In establishing the initiative, the bill would require the commissioner, at a minimum, to:
1) develop, and publicize on the department's Internet website, a list of health care providers who offer specialized services for persons with arthritis;
2) establish, or, if appropriate, authorize and facilitate the re-establishment and ongoing maintenance, of two regionally-based arthritis centers, one in the northern and one in the southern part of the State;
3) implement a public information and outreach campaign that includes, but need not be limited to, appropriate educational materials that promote the early diagnosis and treatment of arthritis and other rheumatic diseases;
4) implement a professional education program for health care practitioners, which is to promote and endeavor to increase professional levels of expertise in association with the diagnosis of arthritis, and the treatment and care of persons with the disease;
5) identify, and publicize on the department's Internet website, programs and services that are designed to prevent arthritis, reduce complications associated with arthritis, and improve the quality of life of those living with the disease;
6) establish a phone-based referral and support network to help arthritic persons identify appropriate health care providers, legal advocates, and available programs and services; and
7) engage in, or promote and facilitate, the use of outcome-based research designed to improve arthritis care and treatment, and appropriately publicize the findings of such research.
The bill would also re-establish the Advisory Council on Arthritis in the DHS. The purpose of the council would be to advise the commissioner on the development and ongoing implementation and operations of the Arthritis Qualify of Life Initiative.
The council would include 19 members, as follows: the Director of the Division of Aging Services in the Department of Human Services, the Principal Deputy Commissioner of Public Health in the Department of Health, the Director of Population Health in the Department of Health, the Director of the Division on Women in the Department of Children and Families, and the Chair of the New Jersey Interagency Council on Osteoporosis in the Department of Human Services, or their designees, who would each serve ex officio; and 14 public members who have expertise or experience in arthritis or related subject matters, to be appointed by the commissioner.
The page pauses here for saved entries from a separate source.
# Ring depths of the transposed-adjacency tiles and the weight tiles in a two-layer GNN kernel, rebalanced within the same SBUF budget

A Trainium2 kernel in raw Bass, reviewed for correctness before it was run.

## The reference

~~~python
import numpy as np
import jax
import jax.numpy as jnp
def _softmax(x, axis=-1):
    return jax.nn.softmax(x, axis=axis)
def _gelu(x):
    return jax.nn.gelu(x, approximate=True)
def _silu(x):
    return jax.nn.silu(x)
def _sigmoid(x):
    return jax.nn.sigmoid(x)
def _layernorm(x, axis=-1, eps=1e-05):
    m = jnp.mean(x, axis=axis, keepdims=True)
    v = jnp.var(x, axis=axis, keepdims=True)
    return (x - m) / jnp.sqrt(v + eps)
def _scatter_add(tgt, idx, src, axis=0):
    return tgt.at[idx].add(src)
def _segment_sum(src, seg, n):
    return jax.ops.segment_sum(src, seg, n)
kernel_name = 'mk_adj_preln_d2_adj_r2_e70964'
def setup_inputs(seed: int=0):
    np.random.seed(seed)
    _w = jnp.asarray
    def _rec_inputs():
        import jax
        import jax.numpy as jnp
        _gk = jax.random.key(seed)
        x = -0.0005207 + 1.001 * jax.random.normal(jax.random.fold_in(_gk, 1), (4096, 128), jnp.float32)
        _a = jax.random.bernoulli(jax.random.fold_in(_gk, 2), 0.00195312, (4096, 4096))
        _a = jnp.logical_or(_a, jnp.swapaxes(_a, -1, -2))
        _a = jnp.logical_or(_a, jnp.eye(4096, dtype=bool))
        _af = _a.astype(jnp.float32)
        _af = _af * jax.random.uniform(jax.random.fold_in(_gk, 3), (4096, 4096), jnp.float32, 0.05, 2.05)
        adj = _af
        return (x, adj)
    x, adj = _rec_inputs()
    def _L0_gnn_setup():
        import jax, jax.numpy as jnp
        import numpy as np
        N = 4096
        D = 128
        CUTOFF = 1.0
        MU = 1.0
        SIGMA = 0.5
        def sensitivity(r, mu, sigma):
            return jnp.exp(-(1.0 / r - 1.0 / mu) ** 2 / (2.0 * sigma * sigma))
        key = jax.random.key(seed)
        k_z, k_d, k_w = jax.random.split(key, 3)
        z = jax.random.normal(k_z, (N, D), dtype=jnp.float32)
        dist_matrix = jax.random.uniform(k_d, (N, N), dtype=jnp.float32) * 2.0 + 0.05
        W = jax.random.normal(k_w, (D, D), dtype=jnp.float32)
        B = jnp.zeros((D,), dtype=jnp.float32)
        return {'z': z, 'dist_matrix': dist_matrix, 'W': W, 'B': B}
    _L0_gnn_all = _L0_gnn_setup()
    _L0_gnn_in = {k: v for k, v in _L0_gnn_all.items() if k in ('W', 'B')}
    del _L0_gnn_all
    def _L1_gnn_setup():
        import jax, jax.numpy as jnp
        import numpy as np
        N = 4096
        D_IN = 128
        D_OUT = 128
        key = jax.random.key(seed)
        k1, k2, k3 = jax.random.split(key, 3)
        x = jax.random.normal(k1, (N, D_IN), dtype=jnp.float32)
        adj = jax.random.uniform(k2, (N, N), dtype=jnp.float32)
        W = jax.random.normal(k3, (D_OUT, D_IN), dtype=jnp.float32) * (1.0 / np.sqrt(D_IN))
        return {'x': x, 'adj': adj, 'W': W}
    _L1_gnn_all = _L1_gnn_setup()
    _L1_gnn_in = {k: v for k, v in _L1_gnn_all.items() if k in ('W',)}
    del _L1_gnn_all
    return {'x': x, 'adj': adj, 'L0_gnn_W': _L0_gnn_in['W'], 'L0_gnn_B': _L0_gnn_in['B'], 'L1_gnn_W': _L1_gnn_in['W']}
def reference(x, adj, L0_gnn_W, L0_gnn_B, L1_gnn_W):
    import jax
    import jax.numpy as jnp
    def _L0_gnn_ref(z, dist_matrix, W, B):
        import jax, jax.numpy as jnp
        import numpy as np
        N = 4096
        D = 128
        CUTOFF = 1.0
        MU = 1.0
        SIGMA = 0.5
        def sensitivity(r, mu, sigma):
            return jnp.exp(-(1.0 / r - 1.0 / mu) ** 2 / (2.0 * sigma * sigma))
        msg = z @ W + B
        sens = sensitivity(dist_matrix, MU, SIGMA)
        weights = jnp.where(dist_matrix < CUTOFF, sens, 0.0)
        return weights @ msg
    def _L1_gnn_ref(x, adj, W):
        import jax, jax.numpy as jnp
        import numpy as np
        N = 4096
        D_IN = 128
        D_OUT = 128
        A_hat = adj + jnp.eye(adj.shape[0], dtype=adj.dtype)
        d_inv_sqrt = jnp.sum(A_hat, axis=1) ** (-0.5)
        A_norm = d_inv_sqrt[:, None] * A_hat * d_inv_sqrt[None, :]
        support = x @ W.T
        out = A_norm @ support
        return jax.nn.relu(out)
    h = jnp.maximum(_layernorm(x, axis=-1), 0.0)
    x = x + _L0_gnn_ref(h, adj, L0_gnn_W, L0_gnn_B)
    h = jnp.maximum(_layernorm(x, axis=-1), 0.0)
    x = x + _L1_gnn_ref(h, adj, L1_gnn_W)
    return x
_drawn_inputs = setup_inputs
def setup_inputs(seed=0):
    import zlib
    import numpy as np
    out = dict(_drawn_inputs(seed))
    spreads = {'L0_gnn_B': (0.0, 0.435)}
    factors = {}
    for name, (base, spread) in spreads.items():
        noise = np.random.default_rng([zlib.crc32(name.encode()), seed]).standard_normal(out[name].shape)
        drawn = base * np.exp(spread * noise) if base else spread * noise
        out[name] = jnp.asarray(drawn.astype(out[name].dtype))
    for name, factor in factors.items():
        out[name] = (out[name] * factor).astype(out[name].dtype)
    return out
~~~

Each public member of the council would serve for a term of three years, except that, of the members first appointed, four would serve for terms of three years, five would serve for terms of two years, and five would serve for terms of one year. Each member is to hold office for the term of appointment, and until their successor is appointed and qualified. Members are eligible for reappointment to the council.
The council would be required to organize as soon as practicable after the appointment of a majority of its members. The members would serve without compensation, but could be reimbursed for travel and other necessary expenses incurred in the performance of their duties, within the limits of funds appropriated or otherwise made available to the council for its purposes.
Not later than 18 months after the bill's effective date, and annually thereafter, the commissioner will be required to submit a report to the Governor and the Legislature describing the activities and accomplishments of the initiative.